Masses and banks of blossom
That dazzle and summon the eye,
Till the buyers are half bewildered
To know what they want. Not I.

Who would not rather be artist
And slip through the crowd unseen
To gather it all in a picture
And guess what the faces mean?

So down through the chaffering darkies
I pass to the sidewalk's end,
Through the smiling gingham bonnets
With their small farm-stuff to vend.

When, hello! my dreamer, sudden
As call at the dead of night,
What sets your pulses a-quiver,
What sets your fancy alight?

Sure of it!

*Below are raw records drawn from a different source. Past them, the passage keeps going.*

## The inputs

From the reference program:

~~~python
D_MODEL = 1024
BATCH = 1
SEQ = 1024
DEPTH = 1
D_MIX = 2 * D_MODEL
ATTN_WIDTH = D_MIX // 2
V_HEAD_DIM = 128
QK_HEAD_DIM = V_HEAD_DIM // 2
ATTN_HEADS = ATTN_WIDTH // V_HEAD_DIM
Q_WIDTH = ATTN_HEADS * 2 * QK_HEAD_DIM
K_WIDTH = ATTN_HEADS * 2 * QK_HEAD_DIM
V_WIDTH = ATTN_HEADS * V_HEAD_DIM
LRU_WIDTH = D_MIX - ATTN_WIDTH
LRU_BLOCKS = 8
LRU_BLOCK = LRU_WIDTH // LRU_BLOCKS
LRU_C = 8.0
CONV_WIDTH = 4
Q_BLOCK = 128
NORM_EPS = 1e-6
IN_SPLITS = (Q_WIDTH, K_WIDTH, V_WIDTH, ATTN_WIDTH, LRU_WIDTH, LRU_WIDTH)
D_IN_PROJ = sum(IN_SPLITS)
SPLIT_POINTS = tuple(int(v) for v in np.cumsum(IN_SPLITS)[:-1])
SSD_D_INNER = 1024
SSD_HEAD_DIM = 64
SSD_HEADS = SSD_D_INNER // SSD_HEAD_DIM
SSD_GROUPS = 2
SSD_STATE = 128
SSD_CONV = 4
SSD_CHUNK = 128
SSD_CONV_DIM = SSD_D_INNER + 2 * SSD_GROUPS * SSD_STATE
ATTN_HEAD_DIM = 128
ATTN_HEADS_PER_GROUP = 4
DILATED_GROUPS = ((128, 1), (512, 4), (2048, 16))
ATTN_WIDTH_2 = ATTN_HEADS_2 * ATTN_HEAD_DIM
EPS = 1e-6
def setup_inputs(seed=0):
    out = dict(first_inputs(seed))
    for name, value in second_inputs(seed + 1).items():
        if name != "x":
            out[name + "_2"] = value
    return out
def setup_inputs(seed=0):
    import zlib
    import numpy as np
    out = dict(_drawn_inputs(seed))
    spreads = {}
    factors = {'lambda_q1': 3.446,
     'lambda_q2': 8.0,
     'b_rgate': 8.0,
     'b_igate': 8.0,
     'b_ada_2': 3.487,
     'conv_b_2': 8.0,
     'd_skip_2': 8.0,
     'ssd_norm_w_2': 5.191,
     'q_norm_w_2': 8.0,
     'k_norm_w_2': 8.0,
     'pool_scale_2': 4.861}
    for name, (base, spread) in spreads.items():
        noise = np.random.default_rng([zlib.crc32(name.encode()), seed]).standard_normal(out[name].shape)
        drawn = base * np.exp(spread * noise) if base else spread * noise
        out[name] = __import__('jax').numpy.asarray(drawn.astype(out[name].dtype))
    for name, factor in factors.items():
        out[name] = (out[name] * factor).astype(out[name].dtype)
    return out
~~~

Mayflowers, mayflowers,
Scent of the North in spring!
Out in the vernal distance,
Heart of me, whither a-wing?

"Give me some!" Clutch the first handful,
Hungering rover of earth!
How I devour and kiss them,
Beauties that brought me to birth,

Away in the great north country,
The land of the lonely sun,
Where God has few for his fellows,
And the wolves of the snowdrift run.

Once more to the frost-bound valley
Comes April with rain in her jar;
I can hear the vesper sparrow
Under the silver star.

And many and dear and gracious
Are the dreams that walk at my side
From the land of the lingering shadows,
As out of the throng I stride.

Oh, well for you, mere onlooker,
Who drift through the world's great mart!
But we of the human sorrow
Have a joy beyond your art.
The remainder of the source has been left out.